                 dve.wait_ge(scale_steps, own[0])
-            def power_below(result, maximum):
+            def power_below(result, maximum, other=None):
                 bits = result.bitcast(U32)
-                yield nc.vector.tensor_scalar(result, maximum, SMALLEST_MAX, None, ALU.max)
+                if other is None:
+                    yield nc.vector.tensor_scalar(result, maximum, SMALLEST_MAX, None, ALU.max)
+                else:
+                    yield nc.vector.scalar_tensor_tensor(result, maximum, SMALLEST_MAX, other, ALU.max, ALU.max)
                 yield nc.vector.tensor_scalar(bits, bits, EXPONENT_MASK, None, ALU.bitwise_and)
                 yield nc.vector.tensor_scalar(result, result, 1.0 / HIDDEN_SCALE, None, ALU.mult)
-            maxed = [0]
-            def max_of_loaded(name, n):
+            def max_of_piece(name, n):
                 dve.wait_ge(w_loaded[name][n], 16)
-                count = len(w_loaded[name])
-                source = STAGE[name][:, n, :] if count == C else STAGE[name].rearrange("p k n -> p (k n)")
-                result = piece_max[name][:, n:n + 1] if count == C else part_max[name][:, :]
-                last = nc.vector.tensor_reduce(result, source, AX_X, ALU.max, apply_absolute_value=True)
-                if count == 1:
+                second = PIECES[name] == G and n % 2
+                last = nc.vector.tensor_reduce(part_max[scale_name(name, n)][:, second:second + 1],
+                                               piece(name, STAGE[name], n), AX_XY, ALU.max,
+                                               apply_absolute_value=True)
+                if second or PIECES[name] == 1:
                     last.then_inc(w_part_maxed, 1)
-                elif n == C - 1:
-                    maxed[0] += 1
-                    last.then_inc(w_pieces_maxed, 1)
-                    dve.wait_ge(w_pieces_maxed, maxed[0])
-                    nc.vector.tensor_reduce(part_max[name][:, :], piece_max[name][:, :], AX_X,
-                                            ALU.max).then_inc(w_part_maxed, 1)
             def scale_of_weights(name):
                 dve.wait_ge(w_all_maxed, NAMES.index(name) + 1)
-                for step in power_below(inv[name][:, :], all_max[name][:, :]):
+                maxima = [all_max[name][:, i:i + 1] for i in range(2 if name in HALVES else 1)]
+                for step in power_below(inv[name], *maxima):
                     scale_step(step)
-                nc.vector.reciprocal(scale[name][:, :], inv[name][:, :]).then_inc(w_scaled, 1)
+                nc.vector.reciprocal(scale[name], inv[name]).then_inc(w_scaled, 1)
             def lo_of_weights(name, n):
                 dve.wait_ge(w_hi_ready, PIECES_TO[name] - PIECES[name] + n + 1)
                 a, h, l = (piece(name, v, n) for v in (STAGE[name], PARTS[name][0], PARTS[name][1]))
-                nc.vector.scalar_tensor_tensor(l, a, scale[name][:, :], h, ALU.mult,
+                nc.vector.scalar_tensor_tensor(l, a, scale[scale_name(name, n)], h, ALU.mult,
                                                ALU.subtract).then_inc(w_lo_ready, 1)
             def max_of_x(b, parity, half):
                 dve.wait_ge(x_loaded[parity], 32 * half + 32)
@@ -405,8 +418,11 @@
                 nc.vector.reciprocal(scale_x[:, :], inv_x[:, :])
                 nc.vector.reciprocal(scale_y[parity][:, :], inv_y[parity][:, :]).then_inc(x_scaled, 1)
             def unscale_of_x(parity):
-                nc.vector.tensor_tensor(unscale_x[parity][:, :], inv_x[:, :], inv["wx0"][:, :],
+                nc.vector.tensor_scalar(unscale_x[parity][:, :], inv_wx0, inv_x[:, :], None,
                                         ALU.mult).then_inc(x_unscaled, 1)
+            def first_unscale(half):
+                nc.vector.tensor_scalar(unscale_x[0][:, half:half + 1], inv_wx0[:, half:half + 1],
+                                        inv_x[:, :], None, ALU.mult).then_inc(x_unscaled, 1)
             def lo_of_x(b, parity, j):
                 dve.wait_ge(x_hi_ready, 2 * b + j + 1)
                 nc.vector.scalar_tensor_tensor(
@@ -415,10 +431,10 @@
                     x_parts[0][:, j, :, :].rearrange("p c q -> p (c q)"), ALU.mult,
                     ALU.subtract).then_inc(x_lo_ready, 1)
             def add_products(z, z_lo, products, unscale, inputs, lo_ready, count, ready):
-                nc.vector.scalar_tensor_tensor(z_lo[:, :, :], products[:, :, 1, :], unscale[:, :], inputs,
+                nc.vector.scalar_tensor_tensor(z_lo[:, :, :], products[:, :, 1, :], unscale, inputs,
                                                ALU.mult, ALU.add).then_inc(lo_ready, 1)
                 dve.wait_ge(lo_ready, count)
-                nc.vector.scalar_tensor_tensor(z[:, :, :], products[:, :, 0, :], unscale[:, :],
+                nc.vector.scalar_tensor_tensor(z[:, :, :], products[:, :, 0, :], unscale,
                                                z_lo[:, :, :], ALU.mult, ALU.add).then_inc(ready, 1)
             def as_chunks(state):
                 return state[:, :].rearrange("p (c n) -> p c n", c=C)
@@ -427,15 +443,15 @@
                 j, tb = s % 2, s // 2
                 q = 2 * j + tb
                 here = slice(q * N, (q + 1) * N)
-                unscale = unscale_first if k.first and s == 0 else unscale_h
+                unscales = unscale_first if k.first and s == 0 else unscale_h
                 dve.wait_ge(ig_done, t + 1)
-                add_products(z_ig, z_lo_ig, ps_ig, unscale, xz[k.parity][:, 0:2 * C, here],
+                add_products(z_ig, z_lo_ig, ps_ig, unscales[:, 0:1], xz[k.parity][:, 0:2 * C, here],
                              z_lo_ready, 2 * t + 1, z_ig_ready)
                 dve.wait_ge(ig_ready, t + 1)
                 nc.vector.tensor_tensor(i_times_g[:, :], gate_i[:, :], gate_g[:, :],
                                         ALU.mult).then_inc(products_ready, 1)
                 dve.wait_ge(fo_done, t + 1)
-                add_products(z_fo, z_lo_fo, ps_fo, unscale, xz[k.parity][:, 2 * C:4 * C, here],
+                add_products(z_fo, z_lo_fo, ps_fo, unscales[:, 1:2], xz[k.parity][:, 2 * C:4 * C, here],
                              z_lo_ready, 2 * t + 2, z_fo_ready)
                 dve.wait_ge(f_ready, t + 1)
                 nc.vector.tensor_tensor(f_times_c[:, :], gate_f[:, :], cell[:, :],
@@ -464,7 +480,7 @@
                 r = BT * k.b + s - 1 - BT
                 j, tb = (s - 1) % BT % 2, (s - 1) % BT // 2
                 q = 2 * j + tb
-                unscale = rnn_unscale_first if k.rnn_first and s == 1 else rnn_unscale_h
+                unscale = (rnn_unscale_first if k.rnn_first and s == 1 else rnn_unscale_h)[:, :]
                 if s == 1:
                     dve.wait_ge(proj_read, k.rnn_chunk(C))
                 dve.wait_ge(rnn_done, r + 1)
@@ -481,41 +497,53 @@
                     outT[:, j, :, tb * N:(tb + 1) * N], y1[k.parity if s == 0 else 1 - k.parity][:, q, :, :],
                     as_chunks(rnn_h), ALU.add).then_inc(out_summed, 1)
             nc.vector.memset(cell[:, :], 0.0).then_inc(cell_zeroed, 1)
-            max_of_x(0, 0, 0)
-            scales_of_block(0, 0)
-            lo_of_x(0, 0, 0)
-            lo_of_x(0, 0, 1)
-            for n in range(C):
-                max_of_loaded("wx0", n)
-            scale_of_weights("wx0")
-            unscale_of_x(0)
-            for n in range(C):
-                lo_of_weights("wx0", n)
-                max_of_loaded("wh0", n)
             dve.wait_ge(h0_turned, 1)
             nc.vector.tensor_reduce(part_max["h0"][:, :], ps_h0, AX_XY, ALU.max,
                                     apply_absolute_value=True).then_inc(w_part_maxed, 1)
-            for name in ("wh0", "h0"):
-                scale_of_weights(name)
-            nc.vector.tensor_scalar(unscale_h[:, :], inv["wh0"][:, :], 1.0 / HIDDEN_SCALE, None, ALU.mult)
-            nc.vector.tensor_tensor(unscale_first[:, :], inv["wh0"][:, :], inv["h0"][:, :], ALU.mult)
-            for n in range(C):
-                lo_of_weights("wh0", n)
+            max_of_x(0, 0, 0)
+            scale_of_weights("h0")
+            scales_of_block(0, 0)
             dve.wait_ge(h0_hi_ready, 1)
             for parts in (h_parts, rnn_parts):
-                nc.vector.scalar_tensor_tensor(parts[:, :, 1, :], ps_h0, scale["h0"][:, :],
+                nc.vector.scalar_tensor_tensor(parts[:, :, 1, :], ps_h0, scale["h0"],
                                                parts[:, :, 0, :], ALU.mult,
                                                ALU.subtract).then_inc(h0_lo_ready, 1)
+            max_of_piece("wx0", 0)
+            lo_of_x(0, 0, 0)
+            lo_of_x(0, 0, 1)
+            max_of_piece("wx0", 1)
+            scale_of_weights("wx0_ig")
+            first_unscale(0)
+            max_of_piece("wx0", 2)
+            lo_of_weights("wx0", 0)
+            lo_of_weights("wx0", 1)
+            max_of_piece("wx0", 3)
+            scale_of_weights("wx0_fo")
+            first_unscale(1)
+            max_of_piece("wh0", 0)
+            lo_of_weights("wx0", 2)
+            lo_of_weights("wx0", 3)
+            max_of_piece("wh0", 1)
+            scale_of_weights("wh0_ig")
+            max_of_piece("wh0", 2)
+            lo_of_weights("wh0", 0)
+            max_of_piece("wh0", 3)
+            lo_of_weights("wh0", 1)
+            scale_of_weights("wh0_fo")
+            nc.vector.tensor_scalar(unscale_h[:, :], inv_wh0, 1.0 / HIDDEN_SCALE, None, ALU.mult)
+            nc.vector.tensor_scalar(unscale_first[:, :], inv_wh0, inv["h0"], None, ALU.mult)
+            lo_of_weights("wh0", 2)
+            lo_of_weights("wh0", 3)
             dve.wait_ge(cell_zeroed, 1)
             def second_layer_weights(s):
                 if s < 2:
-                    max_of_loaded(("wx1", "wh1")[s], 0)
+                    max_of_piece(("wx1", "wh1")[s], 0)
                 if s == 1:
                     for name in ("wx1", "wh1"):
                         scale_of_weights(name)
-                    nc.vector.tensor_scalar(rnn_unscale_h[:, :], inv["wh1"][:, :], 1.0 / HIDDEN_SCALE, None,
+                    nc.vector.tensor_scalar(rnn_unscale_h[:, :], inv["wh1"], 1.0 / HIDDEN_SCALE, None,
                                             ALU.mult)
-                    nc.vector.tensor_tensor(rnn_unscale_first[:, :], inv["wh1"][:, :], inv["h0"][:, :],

§ Work required
What lines above contain "here"? Copy them out.

§ Response box
                 here = slice(q * N, (q + 1) * N)
-                add_products(z_ig, z_lo_ig, ps_ig, unscale, xz[k.parity][:, 0:2 * C, here],
+                add_products(z_ig, z_lo_ig, ps_ig, unscales[:, 0:1], xz[k.parity][:, 0:2 * C, here],
-                add_products(z_fo, z_lo_fo, ps_fo, unscale, xz[k.parity][:, 2 * C:4 * C, here],
+                add_products(z_fo, z_lo_fo, ps_fo, unscales[:, 1:2], xz[k.parity][:, 2 * C:4 * C, here],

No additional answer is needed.